Return, exactly and in full, the lines of the records below starting at the one with "is removed, with" and ending at the one with "2. Memset value.", and no other lines.

* _GIVEN ENTRIES_:
————

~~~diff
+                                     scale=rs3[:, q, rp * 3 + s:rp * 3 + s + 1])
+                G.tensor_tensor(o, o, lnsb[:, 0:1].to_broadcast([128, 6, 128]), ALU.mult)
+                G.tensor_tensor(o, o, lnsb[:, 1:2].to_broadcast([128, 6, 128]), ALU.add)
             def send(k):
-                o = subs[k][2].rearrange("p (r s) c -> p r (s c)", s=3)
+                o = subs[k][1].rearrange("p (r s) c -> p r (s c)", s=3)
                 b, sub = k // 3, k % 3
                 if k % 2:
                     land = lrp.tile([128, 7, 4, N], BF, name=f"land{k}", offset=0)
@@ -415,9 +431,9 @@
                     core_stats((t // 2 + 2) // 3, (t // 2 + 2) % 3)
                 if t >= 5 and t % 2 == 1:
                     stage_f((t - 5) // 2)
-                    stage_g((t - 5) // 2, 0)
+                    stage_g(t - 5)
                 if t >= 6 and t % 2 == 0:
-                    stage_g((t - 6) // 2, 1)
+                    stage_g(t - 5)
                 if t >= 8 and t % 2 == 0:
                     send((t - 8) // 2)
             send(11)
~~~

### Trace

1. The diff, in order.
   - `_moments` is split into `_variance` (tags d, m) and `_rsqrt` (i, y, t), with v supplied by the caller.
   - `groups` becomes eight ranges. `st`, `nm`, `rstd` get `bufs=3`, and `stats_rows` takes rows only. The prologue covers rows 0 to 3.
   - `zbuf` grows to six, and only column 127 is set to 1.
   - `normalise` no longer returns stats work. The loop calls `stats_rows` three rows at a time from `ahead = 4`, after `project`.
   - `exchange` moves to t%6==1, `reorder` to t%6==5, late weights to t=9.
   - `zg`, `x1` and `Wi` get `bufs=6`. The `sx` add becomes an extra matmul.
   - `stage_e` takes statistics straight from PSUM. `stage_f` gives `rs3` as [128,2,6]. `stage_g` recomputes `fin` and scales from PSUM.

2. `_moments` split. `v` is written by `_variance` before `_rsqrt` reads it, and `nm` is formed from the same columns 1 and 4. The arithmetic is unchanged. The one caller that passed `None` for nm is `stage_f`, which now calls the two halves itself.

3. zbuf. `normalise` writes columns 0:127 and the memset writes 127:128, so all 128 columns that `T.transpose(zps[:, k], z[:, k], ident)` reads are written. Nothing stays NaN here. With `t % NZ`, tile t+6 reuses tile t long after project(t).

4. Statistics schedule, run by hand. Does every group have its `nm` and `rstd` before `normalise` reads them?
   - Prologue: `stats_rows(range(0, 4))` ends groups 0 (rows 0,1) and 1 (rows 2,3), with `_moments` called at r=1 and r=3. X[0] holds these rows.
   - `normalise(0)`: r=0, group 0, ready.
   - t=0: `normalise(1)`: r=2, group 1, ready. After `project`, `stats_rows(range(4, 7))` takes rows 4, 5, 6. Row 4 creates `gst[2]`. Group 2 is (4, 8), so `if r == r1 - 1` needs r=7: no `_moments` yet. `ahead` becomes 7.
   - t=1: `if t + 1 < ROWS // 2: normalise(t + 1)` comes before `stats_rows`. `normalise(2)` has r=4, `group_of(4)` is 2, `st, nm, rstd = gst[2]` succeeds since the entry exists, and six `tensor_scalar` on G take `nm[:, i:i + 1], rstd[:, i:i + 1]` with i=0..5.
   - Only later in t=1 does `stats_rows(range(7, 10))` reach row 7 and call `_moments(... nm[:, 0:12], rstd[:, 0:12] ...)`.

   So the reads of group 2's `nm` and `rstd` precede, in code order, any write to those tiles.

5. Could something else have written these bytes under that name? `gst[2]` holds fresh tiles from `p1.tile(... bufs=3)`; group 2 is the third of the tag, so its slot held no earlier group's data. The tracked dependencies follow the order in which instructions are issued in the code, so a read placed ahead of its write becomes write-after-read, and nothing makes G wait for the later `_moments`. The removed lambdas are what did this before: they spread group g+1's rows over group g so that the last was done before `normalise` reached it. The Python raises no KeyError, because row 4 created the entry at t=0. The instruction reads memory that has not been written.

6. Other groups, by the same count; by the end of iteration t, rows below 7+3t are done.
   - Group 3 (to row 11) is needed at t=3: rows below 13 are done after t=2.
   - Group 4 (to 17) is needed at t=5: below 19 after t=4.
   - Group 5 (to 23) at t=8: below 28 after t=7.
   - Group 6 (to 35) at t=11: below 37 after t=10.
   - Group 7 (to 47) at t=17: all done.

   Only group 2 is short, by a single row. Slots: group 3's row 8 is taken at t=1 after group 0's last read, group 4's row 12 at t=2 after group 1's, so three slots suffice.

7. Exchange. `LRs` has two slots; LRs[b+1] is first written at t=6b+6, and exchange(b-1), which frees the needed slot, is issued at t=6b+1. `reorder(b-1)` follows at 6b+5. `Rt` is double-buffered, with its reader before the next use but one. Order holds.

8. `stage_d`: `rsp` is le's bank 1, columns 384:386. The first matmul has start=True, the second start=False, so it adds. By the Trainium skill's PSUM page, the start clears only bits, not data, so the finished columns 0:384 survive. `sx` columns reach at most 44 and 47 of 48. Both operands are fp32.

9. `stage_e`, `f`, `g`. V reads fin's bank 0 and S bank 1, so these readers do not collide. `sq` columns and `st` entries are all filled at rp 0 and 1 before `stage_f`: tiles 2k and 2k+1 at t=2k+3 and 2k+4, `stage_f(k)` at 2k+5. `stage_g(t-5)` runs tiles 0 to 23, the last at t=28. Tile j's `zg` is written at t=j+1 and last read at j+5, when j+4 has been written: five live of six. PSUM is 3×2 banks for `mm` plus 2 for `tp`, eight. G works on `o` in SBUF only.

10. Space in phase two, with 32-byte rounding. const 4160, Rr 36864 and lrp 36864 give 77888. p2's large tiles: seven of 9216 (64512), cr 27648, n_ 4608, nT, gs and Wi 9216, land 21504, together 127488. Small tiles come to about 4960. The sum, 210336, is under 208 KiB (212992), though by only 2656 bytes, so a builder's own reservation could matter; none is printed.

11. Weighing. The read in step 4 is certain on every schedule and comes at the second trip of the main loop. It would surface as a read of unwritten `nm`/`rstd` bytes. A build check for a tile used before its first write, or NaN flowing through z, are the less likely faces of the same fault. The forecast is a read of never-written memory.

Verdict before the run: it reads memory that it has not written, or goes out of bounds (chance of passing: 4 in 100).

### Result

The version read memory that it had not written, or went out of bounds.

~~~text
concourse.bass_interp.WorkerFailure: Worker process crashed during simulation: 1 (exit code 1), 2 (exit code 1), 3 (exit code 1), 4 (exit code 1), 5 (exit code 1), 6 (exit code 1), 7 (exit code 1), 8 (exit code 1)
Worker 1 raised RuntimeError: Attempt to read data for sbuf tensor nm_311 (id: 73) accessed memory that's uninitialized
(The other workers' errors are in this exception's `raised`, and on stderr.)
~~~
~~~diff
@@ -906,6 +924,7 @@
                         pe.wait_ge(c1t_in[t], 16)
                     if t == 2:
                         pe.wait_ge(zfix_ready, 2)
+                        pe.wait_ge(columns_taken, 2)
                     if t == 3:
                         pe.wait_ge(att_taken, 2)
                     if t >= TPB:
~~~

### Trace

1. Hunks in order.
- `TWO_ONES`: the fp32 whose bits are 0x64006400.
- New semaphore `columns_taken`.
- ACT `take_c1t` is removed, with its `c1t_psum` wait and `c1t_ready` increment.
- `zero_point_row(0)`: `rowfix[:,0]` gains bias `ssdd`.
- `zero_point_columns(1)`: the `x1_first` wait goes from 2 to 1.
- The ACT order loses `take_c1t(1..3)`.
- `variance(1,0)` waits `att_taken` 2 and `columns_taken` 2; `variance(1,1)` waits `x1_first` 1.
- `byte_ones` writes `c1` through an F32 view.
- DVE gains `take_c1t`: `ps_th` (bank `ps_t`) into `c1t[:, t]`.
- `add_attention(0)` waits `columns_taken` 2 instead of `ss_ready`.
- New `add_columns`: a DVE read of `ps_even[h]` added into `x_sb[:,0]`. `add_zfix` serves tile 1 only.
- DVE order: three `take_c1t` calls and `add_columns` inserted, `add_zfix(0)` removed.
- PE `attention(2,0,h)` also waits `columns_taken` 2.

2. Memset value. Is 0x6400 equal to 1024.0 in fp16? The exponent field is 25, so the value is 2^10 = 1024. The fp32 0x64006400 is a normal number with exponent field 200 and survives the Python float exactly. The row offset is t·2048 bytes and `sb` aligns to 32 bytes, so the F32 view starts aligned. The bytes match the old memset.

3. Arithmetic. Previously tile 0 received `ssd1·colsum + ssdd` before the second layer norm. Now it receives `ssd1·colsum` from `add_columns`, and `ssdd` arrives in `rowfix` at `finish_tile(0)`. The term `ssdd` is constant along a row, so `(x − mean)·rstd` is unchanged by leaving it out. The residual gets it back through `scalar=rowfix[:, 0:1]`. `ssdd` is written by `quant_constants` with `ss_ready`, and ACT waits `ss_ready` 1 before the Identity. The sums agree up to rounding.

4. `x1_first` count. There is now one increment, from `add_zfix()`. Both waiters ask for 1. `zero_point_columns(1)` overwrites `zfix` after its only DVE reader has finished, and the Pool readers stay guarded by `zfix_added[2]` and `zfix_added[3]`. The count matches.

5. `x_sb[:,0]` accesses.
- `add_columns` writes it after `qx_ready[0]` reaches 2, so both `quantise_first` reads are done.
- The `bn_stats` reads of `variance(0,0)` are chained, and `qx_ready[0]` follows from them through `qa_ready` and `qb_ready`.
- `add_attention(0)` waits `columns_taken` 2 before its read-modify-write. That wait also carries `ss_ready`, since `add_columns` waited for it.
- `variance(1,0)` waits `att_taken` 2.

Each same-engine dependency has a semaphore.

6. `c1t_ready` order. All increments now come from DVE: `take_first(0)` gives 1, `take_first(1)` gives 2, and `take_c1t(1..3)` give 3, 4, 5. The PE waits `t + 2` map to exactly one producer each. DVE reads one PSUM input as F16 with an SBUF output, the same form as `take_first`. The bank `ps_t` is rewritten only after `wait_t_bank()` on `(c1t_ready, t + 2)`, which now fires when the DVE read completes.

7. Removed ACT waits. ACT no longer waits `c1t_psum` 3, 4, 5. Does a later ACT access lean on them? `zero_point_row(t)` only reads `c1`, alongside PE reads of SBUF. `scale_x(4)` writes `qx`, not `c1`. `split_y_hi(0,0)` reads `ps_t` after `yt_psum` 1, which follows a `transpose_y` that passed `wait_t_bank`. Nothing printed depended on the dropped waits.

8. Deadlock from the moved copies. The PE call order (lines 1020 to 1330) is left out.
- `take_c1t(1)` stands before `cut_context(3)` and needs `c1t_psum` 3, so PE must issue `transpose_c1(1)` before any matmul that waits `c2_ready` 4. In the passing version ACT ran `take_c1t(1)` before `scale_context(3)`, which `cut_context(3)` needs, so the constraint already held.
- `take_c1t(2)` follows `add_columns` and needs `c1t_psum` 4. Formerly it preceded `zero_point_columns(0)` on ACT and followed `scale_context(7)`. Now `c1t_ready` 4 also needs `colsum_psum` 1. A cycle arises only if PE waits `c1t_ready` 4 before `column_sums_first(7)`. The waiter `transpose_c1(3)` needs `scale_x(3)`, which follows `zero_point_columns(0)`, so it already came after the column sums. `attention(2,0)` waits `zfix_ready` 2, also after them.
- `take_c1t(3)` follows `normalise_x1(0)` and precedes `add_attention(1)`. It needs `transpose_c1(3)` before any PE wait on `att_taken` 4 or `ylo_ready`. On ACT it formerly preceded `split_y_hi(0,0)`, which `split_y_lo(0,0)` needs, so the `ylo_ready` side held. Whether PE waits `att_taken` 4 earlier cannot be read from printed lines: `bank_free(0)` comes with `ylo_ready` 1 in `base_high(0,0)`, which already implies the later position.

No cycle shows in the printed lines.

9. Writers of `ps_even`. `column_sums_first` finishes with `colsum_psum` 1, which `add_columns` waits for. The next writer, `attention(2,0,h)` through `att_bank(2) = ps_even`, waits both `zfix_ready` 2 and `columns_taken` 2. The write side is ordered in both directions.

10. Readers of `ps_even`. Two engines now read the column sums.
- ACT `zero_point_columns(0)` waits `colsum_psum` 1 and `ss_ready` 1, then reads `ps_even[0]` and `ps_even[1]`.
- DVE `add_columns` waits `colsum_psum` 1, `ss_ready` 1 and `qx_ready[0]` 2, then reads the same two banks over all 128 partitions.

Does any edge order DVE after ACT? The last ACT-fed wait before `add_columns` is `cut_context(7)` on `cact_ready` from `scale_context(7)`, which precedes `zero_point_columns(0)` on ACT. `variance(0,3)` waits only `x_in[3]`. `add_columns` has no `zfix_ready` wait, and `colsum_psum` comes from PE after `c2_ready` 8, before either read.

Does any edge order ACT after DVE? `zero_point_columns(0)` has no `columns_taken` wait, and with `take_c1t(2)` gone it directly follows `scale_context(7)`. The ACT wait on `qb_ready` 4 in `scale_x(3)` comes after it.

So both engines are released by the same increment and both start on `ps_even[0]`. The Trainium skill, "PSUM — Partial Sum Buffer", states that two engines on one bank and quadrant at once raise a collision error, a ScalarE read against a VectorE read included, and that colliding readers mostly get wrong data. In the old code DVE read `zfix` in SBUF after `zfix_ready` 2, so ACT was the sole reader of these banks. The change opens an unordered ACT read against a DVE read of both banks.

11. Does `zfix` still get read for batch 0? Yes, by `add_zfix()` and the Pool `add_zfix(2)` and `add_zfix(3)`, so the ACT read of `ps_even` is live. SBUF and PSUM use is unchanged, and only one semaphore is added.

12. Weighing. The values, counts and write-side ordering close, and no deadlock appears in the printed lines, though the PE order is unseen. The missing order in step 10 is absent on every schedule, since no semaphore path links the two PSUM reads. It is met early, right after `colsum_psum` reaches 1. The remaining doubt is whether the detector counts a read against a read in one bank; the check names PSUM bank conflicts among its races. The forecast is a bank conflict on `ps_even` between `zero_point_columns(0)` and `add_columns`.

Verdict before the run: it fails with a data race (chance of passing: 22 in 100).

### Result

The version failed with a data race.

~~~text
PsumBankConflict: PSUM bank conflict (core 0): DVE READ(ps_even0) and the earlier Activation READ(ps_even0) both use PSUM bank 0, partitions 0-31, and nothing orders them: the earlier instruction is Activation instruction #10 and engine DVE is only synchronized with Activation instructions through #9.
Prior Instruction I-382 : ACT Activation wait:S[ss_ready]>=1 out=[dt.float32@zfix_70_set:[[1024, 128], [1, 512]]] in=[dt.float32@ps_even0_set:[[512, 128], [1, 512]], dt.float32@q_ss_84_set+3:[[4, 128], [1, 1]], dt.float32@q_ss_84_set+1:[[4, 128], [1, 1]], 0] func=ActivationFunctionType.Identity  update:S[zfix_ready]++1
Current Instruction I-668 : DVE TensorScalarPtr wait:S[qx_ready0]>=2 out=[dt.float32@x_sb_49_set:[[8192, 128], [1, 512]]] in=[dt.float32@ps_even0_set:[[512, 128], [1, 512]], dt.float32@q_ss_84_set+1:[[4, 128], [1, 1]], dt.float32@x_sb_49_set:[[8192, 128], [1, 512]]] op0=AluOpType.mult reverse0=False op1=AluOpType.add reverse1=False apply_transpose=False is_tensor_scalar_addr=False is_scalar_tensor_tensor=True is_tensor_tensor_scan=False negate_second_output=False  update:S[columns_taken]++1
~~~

————

* _RESPONSE TO THIS EXERCISE_:
- ACT `take_c1t` is removed, with its `c1t_psum` wait and `c1t_ready` increment.
- `zero_point_row(0)`: `rowfix[:,0]` gains bias `ssdd`.
- `zero_point_columns(1)`: the `x1_first` wait goes from 2 to 1.
- The ACT order loses `take_c1t(1..3)`.
- `variance(1,0)` waits `att_taken` 2 and `columns_taken` 2; `variance(1,1)` waits `x1_first` 1.
- `byte_ones` writes `c1` through an F32 view.
- DVE gains `take_c1t`: `ps_th` (bank `ps_t`) into `c1t[:, t]`.
- `add_attention(0)` waits `columns_taken` 2 instead of `ss_ready`.
- New `add_columns`: a DVE read of `ps_even[h]` added into `x_sb[:,0]`. `add_zfix` serves tile 1 only.
- DVE order: three `take_c1t` calls and `add_columns` inserted, `add_zfix(0)` removed.
- PE `attention(2,0,h)` also waits `columns_taken` 2.

2. Memset value. Is 0x6400 equal to 1024.0 in fp16? The exponent field is 25, so the value is 2^10 = 1024. The fp32 0x64006400 is a normal number with exponent field 200 and survives the Python float exactly. The row offset is t·2048 bytes and `sb` aligns to 32 bytes, so the F32 view starts aligned. The bytes match the old memset.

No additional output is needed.